New Delhi: Researchers from the University of Alabama at Birmingham have described a novel preclinical drug that could have the potential to cure depression, and can battle brain injury and neurodegenerative diseases also. The study describing the findings, and titled "Systematic administration of a brain permeable Cdk5 Inhibitor Alters Neurobehaviour", was recently published in the journal Frontiers in Pharmacology


According to the study, the drug is brain-permeable, and acts to inhibit the kinase enzyme Cdk5, which is a crucial regulator of signalling in brain neurons. Kinase is an enzyme which adds chemicals called phosphates to other molecules such as sugars or proteins. These enzymes regulate the biological activity of proteins by adding phosphate groups to amino acids and use ATP, the energy currency of the cell, as the source of phosphate. This changes an inactive protein to an active one.


What Is Cdk5 Enzyme?


The Cdk5 enzyme has been implicated in neuropsychiatric and neurodegenerative conditions, including Alzheimer's disease and Parkinson's disease, in over three decades of study. When the enzyme is knocked out in mice, they are observed to become resilient to stress. Also, their cognition is enhanced, neurons protected from stroke and head trauma, and neurodegeneration reduced.
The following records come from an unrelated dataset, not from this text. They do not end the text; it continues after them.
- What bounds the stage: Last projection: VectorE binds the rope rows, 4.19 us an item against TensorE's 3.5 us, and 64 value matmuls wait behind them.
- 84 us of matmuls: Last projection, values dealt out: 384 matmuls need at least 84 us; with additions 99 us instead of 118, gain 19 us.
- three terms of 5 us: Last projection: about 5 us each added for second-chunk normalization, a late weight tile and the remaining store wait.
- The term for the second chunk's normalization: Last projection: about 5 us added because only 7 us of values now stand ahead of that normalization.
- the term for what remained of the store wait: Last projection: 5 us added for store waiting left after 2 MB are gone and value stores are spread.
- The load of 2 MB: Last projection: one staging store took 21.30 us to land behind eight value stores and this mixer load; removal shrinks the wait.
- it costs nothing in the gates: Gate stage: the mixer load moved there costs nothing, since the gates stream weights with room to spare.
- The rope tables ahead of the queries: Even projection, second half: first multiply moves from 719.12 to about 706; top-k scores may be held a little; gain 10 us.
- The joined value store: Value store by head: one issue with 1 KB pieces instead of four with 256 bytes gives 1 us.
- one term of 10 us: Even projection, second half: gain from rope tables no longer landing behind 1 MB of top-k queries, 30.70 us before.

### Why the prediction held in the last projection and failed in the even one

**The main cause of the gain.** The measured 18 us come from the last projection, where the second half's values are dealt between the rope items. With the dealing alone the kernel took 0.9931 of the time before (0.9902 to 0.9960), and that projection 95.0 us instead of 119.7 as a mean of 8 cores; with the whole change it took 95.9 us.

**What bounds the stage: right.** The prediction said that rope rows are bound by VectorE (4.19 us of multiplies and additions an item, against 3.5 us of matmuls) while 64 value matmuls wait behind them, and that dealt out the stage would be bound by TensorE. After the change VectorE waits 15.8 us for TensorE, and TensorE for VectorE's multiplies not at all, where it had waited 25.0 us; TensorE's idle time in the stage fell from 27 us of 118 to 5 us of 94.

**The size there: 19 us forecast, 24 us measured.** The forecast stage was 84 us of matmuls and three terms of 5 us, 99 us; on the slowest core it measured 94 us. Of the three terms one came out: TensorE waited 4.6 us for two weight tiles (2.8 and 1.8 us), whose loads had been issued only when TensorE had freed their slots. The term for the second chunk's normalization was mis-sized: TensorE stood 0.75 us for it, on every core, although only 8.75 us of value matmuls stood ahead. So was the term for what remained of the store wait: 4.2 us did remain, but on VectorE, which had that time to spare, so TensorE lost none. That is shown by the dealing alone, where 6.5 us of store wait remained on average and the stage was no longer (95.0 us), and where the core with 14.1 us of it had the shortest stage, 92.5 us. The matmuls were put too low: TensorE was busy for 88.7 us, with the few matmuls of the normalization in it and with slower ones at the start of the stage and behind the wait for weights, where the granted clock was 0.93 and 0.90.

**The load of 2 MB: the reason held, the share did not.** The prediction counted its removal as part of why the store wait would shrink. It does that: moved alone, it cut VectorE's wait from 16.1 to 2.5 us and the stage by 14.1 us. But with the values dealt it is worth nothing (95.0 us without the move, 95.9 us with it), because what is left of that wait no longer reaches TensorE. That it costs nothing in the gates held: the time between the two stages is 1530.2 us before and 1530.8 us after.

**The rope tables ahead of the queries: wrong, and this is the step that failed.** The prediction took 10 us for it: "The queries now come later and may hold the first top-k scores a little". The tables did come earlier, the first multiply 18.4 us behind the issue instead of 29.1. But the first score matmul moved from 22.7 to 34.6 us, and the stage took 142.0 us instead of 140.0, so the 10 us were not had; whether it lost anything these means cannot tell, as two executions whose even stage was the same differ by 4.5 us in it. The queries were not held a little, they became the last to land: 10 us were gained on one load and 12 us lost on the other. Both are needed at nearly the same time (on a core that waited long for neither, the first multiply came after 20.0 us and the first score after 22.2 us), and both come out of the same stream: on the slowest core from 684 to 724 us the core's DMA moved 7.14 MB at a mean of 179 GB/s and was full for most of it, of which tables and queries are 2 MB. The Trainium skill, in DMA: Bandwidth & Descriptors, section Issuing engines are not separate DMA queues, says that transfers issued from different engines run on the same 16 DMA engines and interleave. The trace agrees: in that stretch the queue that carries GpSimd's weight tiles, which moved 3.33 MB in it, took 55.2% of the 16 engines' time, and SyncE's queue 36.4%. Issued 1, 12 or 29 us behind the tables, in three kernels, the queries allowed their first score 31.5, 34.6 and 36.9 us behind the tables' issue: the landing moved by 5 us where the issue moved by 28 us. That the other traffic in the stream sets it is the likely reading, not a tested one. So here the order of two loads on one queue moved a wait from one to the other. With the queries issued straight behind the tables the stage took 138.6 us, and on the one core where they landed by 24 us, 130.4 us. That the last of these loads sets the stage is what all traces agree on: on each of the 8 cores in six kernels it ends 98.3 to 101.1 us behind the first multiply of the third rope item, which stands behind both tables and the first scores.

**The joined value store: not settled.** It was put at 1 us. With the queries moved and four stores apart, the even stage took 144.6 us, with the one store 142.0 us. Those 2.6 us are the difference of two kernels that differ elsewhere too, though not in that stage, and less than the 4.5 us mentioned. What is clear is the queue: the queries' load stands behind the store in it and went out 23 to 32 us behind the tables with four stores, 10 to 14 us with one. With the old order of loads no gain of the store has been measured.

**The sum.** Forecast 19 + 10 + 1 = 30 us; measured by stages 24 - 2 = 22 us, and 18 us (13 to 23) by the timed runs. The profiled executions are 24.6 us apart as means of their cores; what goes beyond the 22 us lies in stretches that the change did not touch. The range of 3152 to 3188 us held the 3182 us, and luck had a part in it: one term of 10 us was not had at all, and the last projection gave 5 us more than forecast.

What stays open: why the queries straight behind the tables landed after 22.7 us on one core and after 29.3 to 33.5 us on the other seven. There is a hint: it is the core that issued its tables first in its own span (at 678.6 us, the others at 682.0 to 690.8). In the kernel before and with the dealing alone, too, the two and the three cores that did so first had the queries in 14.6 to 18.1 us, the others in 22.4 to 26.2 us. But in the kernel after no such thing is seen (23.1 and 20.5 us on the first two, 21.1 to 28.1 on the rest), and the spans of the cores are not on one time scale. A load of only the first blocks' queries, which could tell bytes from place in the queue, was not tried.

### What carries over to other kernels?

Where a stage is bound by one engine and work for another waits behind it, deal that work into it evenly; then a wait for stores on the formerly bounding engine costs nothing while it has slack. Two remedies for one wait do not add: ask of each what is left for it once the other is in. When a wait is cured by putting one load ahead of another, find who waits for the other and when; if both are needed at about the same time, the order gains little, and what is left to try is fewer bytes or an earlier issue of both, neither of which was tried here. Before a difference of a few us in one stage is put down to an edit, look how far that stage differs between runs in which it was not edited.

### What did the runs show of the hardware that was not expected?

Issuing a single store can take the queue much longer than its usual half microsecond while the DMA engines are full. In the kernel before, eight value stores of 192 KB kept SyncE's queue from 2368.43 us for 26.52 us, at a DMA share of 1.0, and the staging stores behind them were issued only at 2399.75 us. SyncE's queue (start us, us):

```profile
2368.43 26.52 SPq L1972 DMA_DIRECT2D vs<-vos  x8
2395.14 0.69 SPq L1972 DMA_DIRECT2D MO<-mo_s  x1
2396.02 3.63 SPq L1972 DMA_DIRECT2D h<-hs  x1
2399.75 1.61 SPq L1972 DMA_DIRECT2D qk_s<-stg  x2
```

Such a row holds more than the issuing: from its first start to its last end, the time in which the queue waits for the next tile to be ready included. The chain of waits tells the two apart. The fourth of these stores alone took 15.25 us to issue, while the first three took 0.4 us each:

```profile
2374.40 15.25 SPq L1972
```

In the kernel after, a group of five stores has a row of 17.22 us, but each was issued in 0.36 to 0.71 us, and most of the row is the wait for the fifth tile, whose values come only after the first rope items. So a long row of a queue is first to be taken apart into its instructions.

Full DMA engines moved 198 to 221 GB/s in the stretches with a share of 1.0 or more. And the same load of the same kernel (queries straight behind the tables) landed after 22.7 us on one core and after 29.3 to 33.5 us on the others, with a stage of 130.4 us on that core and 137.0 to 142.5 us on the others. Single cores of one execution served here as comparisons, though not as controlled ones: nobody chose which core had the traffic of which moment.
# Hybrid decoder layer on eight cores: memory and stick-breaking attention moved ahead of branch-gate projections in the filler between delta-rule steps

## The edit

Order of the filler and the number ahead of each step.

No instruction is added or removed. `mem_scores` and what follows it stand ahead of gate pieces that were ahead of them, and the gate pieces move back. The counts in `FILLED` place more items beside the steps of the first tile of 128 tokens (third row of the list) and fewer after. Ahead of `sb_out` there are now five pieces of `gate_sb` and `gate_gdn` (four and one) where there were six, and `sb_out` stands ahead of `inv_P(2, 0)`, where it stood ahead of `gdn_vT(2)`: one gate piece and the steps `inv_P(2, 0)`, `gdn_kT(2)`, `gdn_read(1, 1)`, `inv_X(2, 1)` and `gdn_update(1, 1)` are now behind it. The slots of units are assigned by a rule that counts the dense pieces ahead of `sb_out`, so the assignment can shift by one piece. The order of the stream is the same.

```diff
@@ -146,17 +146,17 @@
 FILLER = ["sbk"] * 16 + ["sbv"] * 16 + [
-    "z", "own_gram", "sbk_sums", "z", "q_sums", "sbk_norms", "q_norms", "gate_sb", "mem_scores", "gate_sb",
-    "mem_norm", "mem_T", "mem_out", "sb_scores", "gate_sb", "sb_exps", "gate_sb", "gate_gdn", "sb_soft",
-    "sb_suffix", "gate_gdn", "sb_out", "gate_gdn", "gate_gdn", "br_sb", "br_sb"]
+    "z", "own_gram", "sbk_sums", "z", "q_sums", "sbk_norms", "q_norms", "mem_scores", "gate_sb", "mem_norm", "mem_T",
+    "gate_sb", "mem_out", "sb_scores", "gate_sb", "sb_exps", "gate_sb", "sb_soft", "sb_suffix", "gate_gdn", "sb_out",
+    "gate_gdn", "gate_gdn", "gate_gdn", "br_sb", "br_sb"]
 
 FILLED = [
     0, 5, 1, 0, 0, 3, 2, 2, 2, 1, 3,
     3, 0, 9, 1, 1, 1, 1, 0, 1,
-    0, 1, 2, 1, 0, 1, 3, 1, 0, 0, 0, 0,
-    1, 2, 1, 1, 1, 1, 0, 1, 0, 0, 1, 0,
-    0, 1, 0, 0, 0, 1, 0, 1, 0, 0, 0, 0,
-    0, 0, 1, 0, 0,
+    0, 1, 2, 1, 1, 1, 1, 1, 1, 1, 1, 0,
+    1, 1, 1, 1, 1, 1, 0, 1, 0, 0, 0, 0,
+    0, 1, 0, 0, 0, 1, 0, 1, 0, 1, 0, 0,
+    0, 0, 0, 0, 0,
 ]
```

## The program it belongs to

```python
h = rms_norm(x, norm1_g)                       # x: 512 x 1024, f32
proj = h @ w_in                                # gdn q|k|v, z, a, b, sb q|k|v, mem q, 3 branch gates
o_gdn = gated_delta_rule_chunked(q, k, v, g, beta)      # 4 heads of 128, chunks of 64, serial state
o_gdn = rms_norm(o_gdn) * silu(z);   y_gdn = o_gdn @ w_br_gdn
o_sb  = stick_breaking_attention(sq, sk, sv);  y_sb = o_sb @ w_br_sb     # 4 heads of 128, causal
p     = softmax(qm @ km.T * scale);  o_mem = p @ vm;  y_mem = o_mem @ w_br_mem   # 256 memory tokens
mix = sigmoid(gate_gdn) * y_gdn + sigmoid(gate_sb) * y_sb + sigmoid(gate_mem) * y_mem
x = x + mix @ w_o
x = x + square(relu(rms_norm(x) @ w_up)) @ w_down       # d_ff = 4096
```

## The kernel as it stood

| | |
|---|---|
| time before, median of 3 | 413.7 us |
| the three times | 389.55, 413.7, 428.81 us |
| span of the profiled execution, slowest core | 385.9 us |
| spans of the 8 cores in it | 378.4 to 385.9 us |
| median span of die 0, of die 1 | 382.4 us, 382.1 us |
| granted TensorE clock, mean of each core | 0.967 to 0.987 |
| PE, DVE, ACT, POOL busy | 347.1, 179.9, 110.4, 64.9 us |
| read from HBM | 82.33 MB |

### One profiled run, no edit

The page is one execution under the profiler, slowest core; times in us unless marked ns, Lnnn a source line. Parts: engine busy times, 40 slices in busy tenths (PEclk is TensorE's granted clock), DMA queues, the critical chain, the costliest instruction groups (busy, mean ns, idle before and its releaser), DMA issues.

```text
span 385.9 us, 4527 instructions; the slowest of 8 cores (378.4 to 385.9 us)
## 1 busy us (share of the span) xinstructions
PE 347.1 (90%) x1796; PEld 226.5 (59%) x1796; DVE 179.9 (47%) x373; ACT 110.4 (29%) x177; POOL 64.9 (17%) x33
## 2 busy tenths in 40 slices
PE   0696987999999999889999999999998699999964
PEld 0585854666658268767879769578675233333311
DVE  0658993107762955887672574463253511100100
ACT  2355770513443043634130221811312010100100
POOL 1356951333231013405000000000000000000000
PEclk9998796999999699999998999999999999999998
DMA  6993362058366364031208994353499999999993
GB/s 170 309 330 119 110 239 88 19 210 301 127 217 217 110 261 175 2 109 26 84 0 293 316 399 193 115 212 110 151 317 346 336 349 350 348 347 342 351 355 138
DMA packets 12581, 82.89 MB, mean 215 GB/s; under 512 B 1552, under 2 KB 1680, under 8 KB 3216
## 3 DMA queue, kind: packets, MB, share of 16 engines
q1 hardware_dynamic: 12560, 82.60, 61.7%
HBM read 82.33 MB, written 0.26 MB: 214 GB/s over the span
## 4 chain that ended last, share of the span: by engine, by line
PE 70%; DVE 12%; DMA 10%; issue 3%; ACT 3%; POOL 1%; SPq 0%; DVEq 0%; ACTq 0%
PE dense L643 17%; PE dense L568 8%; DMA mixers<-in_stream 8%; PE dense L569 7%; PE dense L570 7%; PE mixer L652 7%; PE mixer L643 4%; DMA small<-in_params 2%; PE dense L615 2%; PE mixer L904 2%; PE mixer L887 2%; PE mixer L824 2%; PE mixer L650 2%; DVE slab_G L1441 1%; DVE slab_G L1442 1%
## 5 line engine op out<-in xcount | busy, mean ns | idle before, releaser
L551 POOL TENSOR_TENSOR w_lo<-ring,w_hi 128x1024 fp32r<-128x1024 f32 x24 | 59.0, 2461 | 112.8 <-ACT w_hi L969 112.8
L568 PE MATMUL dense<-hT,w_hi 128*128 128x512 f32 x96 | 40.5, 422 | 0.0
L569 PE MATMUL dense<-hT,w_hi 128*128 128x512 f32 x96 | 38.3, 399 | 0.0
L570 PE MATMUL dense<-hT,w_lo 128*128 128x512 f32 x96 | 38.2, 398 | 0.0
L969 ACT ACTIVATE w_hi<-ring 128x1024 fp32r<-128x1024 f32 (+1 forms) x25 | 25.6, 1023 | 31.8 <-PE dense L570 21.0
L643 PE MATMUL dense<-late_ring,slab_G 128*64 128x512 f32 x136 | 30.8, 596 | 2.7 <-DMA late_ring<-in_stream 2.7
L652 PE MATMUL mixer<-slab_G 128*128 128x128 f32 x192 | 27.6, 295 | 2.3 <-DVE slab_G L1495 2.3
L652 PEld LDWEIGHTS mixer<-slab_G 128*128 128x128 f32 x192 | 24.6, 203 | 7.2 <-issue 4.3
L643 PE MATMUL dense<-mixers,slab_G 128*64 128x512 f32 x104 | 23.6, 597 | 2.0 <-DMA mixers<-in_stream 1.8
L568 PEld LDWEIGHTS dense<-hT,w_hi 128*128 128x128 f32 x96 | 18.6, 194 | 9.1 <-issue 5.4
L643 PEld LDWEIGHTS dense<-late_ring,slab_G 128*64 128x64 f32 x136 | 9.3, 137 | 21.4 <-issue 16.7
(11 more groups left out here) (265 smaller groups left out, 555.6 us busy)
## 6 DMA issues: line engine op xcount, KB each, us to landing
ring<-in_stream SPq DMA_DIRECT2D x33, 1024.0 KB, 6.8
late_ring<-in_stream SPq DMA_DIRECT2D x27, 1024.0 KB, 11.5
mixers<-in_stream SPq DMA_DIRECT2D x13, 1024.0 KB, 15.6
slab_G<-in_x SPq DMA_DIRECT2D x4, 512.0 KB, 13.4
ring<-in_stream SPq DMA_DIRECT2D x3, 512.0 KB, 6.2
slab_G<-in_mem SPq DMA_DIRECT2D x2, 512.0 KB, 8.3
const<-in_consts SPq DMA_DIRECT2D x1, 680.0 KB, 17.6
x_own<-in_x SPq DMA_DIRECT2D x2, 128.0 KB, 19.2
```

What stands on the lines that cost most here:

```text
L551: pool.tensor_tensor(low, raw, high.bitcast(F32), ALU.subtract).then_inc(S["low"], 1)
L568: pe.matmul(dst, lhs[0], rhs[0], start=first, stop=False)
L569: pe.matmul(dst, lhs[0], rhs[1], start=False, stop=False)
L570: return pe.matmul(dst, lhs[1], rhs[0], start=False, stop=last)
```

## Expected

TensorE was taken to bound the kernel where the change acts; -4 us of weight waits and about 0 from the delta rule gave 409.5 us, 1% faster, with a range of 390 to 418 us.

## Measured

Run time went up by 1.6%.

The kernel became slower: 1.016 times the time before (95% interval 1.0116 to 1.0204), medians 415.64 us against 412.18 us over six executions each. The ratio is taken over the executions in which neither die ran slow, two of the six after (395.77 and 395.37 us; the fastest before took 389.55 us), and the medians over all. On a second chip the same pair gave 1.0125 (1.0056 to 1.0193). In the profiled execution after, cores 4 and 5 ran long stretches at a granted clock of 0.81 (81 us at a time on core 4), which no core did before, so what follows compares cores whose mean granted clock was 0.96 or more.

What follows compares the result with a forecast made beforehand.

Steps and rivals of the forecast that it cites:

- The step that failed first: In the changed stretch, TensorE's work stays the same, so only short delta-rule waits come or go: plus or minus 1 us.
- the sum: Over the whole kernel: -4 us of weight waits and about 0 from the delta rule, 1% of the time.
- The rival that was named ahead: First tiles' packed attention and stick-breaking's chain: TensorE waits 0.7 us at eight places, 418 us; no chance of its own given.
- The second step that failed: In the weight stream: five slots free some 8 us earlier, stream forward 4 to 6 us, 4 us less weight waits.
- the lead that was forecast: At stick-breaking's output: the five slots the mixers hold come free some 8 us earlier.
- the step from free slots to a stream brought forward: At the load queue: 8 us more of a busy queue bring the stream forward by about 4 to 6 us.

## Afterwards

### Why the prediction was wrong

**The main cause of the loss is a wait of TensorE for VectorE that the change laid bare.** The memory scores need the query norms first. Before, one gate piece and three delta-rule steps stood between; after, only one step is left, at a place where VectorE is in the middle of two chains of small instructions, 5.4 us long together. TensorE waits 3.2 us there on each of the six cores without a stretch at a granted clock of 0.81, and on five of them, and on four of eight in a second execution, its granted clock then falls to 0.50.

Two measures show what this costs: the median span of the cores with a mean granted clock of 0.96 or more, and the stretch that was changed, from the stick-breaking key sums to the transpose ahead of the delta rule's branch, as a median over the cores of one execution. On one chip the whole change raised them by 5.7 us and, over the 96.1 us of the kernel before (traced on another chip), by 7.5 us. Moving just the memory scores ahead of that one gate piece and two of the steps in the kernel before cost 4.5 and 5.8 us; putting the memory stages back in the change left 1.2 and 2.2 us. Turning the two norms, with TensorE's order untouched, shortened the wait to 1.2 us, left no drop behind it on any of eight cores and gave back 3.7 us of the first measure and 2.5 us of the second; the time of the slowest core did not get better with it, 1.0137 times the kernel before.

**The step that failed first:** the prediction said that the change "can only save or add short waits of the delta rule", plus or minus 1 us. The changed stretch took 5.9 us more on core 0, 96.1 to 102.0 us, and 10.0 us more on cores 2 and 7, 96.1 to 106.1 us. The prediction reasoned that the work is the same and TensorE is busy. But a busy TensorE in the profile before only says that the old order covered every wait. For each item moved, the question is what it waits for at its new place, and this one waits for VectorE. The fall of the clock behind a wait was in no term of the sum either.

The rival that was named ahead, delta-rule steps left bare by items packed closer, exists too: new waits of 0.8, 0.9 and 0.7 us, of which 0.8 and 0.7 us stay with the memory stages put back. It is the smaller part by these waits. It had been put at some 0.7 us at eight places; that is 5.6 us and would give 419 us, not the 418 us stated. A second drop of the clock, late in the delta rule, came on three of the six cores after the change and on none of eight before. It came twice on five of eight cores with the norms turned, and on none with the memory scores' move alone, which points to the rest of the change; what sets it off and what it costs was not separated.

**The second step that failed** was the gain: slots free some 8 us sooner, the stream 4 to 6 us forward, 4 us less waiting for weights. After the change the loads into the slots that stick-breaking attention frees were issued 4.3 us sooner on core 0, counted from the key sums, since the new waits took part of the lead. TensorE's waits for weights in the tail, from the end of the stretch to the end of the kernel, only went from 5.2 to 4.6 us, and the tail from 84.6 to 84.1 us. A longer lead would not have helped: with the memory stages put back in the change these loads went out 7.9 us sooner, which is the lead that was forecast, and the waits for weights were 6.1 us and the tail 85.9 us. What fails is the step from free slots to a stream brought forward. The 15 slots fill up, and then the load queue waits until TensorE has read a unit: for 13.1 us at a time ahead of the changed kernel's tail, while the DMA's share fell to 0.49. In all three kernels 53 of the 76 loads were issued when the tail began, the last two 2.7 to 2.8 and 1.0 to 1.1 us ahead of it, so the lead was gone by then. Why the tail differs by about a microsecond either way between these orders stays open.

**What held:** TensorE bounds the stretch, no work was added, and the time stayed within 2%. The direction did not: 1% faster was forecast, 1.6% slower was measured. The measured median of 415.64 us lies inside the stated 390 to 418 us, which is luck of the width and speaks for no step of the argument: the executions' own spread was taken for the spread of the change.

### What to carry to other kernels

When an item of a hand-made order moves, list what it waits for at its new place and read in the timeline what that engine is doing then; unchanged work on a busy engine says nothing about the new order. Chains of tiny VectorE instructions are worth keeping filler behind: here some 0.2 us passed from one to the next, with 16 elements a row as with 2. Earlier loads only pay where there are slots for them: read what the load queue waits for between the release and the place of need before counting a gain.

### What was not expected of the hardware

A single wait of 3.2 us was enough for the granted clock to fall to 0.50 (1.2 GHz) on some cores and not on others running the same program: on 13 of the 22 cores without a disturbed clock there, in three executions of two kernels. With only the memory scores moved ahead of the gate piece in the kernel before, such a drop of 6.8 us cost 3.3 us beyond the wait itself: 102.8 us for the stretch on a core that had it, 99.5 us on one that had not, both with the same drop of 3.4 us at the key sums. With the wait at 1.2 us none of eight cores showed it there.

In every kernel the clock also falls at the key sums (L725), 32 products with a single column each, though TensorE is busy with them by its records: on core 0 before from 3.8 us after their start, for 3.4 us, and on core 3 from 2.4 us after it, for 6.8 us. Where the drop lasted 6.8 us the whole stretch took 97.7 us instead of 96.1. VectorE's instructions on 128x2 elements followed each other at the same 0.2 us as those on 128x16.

What Happens When Cdk5 Inhibitors Are Administered?


Though inhibitors of Cdk5 can offer potential therapeutic benefits and new ways to study basic brain function, previous first- and second-generation anti-Cdk5 compounds largely get blocked at the blood brain barrier that restricts movement of solutes from the blood to the central nervous system's extracellular fluid, the study said. No Cdk5 inhibitor has been approved to treat any neuropsychiatric or degenerative disease, to date.


How Does The New Drug Function?


The researchers have reported details of their anti-Cdk5, brain-permeable compound, 25-106, in the new study, and have shown that systemic administration of the drug alters neurobehaviour in mice, and reduces anxiety-like behaviour.


In a statement released by University of Alabama at Birmingham, James Bibbs, one of the authors on the paper, said 25-106, as perhaps the first robust systemic inhibitor, represents an exciting and expandable and translatable pharmaceutical tool to study the function of Cdk5 activity in wild-type animals. He added that achieving systemic applicability may be considered a step forward toward the testing of Cdk5 Inhibitors to treat neuropsychiatric and neurodegenerative diseases. He further said this provides a promising landscape for future studies to assess the effects of brain-permeable Cdk5 inhibitors to combat stress, anxiety, depression, addiction, cancer, and neurodegeneration.


New Drug Occupies Same Binding Pocket As Well-Established Cdk5 Inhibitor


The researchers have described the synthesis of the aminopyrazole-based inhibitor, and used molecular modelling to show that 25-106 appears to occupy the same hydrophobic binding pocket as the well-established Cdk5 inhibitor roscovitine. 


The scientists also showed that 25-106 inhibited Cdk5 activity in a dose-dependent manner in brain striatal slices ex vivo, the study said. The drug was found to penetrate the brain after systemic administration into mice to inhibit Cdk5 in vivo. The researchers also measured the off-target distribution of 25-106 in the liver and kidneys. 


The mice who were administered with 25-106 were observed to show modulated neurobehaviour in the open field maze test and the tail suspension test.